Molecular bases involved in cannabinoid dependence

Cannabinoids have a long history of consumption both for medical and recreational uses. They are alkaloid derivatives from the plant Cannabis sativa. Nowadays, cannabinoids are the most widely used illicit drugs, what makes them an important target of research. The main psycho-active component has been identified as Delta9-tetrahydrocannabinol (THC), a lipophilic alkaloid that can activate the endogenous cannabinoid system. The administration of THC in rodents, as well as in humans, produces multiple pharmacological responses including locomotor and memory impairment, emotional-like responses, antinociception, hypothermia, rewarding effects and dependence. These effects are mediated by the activation of receptors highly expressed in the central nervous system (CNS), namely CB1 and CB2. Their activation by agonists leads, apart from the inhibition of adenylyl cyclase activity, and modulation of N-type calcium channels and inward rectifier potassium channels, to the activation of mitogen-activated protein kinase (MAPK) and phosphatidylinositol 3-kinase (PI3K) signalling cascades. These features couple the activation of cannabinoid receptors to transcription modulation, and may control the long-term effects of cannabinoids. Most of the signalling characteristics of the cannabinoid receptors have been described in in vitro systems, and therefore there is a lack of information on the intracellular signalling events taking place in vivo in the brain.

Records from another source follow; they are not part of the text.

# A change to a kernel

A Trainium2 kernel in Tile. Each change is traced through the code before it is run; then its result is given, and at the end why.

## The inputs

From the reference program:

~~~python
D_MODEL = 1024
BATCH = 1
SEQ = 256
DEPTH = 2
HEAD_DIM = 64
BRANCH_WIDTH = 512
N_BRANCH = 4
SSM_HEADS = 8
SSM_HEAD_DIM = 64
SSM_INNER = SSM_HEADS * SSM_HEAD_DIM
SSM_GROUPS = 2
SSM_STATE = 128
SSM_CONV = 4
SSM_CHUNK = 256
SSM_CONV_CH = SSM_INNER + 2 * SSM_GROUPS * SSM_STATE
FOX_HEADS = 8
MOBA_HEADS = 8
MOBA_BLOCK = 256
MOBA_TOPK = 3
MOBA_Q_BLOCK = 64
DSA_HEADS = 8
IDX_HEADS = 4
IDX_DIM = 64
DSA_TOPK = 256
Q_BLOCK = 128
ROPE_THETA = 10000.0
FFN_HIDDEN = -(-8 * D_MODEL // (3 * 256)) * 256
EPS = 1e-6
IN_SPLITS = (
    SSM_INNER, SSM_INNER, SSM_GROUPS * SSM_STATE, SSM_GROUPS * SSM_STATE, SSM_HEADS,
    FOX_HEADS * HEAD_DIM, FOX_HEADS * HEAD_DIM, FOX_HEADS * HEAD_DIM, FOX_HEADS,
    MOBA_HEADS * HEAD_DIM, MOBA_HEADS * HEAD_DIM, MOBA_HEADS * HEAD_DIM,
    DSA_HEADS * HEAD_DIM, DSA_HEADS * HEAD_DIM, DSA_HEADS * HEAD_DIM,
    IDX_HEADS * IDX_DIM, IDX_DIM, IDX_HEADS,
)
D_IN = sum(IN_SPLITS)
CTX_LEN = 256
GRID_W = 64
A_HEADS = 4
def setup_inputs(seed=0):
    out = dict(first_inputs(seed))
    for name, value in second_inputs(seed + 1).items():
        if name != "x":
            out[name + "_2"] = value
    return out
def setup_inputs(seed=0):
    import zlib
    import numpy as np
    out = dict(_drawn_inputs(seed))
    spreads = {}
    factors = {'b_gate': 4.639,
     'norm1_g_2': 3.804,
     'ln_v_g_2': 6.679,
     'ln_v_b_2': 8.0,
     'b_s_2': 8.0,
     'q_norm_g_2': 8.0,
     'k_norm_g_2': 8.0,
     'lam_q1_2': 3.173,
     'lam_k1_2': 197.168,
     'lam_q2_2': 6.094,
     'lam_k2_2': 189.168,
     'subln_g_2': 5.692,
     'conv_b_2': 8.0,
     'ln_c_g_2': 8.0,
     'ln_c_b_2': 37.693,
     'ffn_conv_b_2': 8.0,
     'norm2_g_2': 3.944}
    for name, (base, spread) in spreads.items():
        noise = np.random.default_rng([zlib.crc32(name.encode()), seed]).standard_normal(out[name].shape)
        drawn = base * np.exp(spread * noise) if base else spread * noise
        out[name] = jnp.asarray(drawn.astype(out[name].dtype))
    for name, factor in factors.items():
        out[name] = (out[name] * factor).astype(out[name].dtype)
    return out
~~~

This research project addressed the intracellular signalling processes modulated by cannabinoids in vivo, after acute and chronic exposure to THC, and after the pharmacological induction of the withdrawal syndrome in THC tolerant animals. Following the acute protocol of administration we have observed a dose dependent activation of the PI3K/ protein kinase B (PKB/Akt)/ glycogen synthase kinase (GSK-3) pathway in the brain. This effect was mediated by CB1 canabinoid receptors, as it was blocked by the specific antagonist rimonabant.

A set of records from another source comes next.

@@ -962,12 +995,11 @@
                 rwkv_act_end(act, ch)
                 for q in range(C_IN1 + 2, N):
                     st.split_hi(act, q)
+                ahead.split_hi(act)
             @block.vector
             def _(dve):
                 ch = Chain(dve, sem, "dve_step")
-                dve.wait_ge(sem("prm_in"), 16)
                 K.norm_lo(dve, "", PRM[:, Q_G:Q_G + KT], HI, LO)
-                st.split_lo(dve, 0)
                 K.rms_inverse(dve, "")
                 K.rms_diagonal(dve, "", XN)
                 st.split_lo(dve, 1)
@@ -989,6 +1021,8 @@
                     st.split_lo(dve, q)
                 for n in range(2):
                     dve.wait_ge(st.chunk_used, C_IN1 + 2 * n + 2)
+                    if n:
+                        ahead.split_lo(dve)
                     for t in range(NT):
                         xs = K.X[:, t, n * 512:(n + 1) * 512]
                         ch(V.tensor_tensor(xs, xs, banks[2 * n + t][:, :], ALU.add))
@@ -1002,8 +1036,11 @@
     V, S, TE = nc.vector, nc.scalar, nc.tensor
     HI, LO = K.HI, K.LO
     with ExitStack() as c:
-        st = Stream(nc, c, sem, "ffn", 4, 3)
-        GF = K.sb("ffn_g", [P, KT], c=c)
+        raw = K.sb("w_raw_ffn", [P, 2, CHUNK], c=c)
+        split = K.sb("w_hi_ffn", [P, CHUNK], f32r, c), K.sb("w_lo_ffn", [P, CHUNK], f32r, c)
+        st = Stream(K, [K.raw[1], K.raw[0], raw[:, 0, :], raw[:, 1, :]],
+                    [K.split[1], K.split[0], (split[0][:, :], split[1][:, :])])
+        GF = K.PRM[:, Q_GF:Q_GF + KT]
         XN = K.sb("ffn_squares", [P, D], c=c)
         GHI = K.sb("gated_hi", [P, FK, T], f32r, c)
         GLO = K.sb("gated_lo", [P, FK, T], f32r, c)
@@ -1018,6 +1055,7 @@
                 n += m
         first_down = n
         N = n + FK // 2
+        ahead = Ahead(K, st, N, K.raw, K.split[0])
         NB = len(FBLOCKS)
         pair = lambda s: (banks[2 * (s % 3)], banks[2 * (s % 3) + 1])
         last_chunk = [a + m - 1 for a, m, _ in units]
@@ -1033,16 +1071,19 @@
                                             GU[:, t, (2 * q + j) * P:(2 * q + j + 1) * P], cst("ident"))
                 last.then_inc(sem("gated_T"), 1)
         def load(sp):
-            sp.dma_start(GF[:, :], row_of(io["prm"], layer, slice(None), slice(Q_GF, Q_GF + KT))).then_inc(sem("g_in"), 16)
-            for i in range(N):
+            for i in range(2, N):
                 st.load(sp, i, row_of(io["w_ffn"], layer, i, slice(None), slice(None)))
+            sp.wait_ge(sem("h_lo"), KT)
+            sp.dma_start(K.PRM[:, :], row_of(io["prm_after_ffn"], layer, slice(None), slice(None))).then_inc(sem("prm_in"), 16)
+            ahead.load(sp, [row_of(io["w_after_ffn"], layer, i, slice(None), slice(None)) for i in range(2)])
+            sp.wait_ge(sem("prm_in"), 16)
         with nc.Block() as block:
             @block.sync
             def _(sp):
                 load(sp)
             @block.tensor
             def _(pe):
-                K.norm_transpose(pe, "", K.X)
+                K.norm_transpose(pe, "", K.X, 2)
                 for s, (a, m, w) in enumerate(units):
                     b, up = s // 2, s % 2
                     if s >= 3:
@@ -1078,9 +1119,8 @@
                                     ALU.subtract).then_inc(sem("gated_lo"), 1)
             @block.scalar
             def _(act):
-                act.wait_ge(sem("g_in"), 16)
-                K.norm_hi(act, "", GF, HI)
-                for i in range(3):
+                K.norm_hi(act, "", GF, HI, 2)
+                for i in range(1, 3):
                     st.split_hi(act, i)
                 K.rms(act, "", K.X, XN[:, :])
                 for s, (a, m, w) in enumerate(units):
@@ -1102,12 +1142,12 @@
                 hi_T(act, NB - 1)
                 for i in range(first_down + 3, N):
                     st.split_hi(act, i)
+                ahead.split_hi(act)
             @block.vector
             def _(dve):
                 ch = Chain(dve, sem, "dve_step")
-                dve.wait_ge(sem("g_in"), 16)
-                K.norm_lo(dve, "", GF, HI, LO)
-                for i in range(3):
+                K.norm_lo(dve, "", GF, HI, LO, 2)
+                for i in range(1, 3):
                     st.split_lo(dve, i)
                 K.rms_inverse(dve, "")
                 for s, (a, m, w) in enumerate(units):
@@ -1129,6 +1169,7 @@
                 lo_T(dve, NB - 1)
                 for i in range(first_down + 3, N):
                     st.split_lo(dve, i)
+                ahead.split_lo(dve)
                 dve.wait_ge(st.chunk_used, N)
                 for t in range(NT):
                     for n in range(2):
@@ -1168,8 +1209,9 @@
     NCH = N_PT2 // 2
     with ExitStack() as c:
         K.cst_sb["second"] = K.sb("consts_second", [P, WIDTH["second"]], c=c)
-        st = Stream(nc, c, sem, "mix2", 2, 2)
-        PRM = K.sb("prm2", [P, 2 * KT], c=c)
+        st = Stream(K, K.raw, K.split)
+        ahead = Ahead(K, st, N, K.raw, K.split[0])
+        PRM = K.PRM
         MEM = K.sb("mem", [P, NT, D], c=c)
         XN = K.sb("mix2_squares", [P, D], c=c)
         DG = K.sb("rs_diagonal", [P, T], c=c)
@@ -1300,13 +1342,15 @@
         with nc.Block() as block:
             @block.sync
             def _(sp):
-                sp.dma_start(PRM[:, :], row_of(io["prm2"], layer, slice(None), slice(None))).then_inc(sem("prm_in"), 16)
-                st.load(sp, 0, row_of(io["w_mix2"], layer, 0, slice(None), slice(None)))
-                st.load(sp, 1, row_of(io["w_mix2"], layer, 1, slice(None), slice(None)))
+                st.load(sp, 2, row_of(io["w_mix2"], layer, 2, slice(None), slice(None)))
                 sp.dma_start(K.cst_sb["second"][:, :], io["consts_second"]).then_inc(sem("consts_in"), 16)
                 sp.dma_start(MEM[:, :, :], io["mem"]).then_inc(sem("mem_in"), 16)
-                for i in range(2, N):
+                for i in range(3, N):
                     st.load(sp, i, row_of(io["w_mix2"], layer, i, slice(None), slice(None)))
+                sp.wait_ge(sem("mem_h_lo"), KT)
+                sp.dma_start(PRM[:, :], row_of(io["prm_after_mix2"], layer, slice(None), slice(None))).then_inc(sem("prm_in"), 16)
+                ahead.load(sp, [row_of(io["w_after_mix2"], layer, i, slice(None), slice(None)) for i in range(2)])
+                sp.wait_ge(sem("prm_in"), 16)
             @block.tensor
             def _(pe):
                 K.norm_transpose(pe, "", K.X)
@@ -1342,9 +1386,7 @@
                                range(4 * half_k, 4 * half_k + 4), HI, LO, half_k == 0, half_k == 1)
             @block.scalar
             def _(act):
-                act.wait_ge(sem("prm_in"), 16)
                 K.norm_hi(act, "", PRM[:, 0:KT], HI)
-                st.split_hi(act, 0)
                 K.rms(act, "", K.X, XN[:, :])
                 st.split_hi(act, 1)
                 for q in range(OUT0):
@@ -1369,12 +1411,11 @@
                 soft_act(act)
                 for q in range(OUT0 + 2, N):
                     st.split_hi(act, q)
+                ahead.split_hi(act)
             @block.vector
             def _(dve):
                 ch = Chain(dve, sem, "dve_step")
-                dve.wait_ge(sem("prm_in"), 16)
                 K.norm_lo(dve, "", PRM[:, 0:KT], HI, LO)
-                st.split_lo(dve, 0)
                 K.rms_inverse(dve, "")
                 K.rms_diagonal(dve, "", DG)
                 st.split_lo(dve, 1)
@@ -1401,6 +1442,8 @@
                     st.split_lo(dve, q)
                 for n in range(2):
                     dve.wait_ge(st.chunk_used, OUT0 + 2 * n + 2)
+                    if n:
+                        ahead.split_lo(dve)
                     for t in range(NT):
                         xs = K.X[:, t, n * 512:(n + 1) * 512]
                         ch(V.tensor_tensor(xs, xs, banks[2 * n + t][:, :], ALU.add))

After a protocol of chronic administration of THC, there was a decrease in the signalling associated to the MAPK cascade in specific regions of the brain, like cerebellum and hippocampus. This decreased activity of MAPK cascade observed in THC chronically exposed animals suffered a rebound during the cannabinoid withdrawal syndrome. Interestingly, the PI3K/Akt/GSK-3 pathway did not show any modification during the withdrawal syndrome in the brain areas specified (cerebellum or hippocampus), suggesting a specific role of the MAPK signalling cascade during cannabinoid physical dependence. Moreover, blocking the signalling through the pre-administration of a specific inhibitor of the MAPK pathway prior to triggering the cannabinoid withdrawal syndrome, there was a significant decrease in the strength of the withdrawal syndrome.

These data suggest a new undisclosed role of MAPK signalling in the physical dependence associated to cannabinoids.